Asian equities recovered from a one-year low
US stocks reversed early gains and tumbled overnight after the Federal Reserve Chairman Jerome Powell said the central bank will discuss speeding up the bond-buying taper at the upcoming meeting due in two weeks. Also, the markets have been weighted by risks associated with the new Covid variant that has now been found in more than a dozen countries. As such, the Dow Jones plunged by 1.86%, the tech-heavy Nasdaq dipped 1.55%, and the S&P 500 shed nearly 2%
Asian equities recovered from a one-year low on Wednesday to stage a technical bounce after a strong sell-off amid virus-related fears. China’s Shanghai Composite edged 0.36% higher despite the data showing the Caixin manufacturing PMI for November arrived at 49.9 versus 50.5 expected and 50.6 previously. In Japan, capital spending grew 1.2% year-on-year in the third quarter, pushing the Nikkei 225 0.72% higher.

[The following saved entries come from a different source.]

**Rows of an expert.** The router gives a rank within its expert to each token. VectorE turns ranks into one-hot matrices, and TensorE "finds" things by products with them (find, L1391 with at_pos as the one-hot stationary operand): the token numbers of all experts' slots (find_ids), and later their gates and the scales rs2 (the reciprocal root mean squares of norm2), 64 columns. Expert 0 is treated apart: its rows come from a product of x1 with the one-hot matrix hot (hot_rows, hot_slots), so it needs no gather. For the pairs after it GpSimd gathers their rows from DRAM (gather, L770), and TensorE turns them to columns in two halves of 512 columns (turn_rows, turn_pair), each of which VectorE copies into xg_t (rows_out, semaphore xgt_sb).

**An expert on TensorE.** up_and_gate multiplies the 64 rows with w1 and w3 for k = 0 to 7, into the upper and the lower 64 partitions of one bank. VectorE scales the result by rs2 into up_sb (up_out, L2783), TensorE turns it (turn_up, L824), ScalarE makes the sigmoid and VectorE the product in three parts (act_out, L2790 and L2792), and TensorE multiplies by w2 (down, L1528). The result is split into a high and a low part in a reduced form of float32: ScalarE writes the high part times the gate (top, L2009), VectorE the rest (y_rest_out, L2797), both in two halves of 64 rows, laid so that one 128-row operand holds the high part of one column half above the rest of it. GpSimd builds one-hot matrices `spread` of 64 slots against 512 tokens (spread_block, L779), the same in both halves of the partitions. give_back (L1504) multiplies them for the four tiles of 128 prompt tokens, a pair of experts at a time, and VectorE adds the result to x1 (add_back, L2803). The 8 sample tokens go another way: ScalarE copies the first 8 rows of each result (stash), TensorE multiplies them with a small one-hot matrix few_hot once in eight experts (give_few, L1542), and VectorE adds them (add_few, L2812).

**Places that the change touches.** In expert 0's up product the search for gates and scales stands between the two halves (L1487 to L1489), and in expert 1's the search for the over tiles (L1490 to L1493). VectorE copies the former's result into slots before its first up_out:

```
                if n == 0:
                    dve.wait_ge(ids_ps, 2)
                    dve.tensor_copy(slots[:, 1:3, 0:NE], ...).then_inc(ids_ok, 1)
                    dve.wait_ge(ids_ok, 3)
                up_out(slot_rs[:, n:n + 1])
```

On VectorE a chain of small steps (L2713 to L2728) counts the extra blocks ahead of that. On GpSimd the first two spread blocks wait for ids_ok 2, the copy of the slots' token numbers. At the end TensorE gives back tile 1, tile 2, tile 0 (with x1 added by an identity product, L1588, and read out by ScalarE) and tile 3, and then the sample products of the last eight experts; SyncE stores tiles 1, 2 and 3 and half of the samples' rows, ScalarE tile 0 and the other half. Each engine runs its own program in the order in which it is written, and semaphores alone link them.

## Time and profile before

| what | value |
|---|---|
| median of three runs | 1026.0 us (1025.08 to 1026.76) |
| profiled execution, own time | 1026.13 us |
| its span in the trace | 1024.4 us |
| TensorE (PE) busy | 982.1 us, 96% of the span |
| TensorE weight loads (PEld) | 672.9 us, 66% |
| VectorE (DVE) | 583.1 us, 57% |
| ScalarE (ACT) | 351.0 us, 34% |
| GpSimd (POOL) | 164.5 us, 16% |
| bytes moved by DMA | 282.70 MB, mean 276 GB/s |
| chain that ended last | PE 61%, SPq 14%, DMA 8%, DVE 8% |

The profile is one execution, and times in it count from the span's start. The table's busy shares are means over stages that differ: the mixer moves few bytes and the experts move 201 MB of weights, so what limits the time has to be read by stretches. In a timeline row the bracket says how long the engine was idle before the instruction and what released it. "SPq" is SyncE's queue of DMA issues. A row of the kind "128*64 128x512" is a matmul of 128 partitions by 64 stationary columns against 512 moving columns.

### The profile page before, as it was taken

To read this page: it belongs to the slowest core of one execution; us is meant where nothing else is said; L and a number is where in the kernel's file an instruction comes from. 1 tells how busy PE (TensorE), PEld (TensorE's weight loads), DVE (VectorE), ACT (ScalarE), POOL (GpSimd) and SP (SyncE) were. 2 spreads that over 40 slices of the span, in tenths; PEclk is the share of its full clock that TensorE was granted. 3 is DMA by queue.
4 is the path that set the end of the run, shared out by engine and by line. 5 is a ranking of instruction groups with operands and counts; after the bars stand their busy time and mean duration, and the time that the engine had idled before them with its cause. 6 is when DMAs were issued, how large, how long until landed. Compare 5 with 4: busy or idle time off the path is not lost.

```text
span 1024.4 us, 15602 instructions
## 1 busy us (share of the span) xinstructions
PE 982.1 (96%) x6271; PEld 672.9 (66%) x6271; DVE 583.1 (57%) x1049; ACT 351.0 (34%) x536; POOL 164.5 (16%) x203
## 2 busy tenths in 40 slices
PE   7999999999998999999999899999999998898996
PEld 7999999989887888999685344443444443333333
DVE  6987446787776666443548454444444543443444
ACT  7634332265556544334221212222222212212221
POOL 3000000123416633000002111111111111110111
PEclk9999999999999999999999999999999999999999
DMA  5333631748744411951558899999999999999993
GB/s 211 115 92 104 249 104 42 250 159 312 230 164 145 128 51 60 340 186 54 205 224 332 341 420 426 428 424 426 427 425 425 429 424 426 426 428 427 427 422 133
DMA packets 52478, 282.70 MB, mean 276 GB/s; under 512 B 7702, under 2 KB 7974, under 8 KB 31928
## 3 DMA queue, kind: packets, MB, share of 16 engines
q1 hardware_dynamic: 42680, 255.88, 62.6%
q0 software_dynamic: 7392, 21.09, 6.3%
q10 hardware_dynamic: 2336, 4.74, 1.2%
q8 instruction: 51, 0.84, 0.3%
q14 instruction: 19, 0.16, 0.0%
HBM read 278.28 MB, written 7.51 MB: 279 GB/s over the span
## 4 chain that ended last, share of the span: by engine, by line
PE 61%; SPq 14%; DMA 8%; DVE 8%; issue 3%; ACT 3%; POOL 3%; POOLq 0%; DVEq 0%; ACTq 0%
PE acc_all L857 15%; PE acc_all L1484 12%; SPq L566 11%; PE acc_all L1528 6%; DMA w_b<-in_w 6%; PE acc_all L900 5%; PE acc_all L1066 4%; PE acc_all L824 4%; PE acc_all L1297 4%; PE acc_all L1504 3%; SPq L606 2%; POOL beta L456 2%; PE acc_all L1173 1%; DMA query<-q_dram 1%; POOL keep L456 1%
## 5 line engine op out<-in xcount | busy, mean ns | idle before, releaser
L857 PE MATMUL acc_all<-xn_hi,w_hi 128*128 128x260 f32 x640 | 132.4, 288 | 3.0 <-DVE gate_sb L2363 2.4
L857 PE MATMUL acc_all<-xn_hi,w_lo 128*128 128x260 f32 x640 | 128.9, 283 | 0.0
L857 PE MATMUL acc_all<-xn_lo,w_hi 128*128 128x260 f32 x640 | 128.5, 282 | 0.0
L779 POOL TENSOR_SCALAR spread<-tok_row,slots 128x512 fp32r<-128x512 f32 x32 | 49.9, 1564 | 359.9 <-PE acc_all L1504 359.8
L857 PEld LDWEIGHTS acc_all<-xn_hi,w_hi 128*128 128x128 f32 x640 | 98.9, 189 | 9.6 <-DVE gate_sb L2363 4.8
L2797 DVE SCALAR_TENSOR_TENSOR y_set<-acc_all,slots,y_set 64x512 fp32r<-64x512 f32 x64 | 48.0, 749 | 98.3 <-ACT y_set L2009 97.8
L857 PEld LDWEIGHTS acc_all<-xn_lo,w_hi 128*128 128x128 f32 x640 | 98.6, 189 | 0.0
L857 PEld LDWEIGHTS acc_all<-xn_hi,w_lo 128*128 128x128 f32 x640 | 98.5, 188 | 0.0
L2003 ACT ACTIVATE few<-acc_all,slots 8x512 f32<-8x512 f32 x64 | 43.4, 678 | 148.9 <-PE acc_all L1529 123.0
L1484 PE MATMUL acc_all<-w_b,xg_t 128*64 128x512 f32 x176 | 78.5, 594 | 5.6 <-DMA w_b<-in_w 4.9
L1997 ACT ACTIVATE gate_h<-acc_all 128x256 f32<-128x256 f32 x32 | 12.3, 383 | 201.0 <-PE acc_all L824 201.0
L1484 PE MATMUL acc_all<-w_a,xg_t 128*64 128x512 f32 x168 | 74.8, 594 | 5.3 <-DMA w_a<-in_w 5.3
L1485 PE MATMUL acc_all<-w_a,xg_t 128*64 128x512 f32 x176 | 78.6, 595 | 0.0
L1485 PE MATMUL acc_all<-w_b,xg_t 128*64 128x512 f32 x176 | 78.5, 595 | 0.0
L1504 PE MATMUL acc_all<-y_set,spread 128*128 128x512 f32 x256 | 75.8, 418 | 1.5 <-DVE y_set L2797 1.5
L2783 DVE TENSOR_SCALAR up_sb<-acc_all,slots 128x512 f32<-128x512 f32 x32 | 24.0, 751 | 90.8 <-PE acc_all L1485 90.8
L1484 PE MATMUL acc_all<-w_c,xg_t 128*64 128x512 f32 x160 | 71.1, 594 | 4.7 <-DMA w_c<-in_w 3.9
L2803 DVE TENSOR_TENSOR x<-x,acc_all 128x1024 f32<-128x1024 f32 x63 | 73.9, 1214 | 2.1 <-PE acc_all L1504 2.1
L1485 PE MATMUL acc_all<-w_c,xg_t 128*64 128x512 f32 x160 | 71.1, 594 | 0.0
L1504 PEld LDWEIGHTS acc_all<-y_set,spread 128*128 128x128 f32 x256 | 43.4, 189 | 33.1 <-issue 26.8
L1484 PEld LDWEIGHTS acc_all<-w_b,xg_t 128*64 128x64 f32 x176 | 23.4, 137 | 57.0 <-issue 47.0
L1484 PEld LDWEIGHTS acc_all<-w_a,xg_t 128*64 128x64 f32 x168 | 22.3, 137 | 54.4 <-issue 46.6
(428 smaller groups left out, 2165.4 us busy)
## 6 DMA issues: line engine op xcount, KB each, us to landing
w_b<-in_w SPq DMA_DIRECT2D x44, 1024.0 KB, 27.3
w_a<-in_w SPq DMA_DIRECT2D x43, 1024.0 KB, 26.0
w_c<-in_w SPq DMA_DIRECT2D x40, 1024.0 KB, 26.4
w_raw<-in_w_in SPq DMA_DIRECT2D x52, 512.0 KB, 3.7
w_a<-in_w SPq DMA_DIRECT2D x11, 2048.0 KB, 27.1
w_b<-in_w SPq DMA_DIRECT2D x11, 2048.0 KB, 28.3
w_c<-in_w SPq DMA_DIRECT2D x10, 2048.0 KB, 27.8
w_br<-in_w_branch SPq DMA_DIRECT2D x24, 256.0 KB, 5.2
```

Following suit, European stocks started a new month on a more positive footing as omicron fears have ebbed somehow for the time being. US stock index futures are also keeping more positive, with S&P 500 futures up nearly 1% in early pre-market trade while the pan -European Stoxx 600 adding 0.8%. The sentiment is helped by a relatively strong recovery in the oil market. After a plunge to August lows around $67.50, Brent crude climbed to the $72 figure on Wednesday.
In currencies, the dollar derived some support from a hawkish tone from Powell. The greenback looks steady on the first trading day of December following the recent decline. As such, the EURUSD pair encountered resistance represented by the descending 20-DMA around 1.1380 on Tuesday and has been struggling to regain the upside bias since then. The immediate barrier now arrives at 1.1360. A decisive break above this hurdle would pave the way to further recovery in the short term.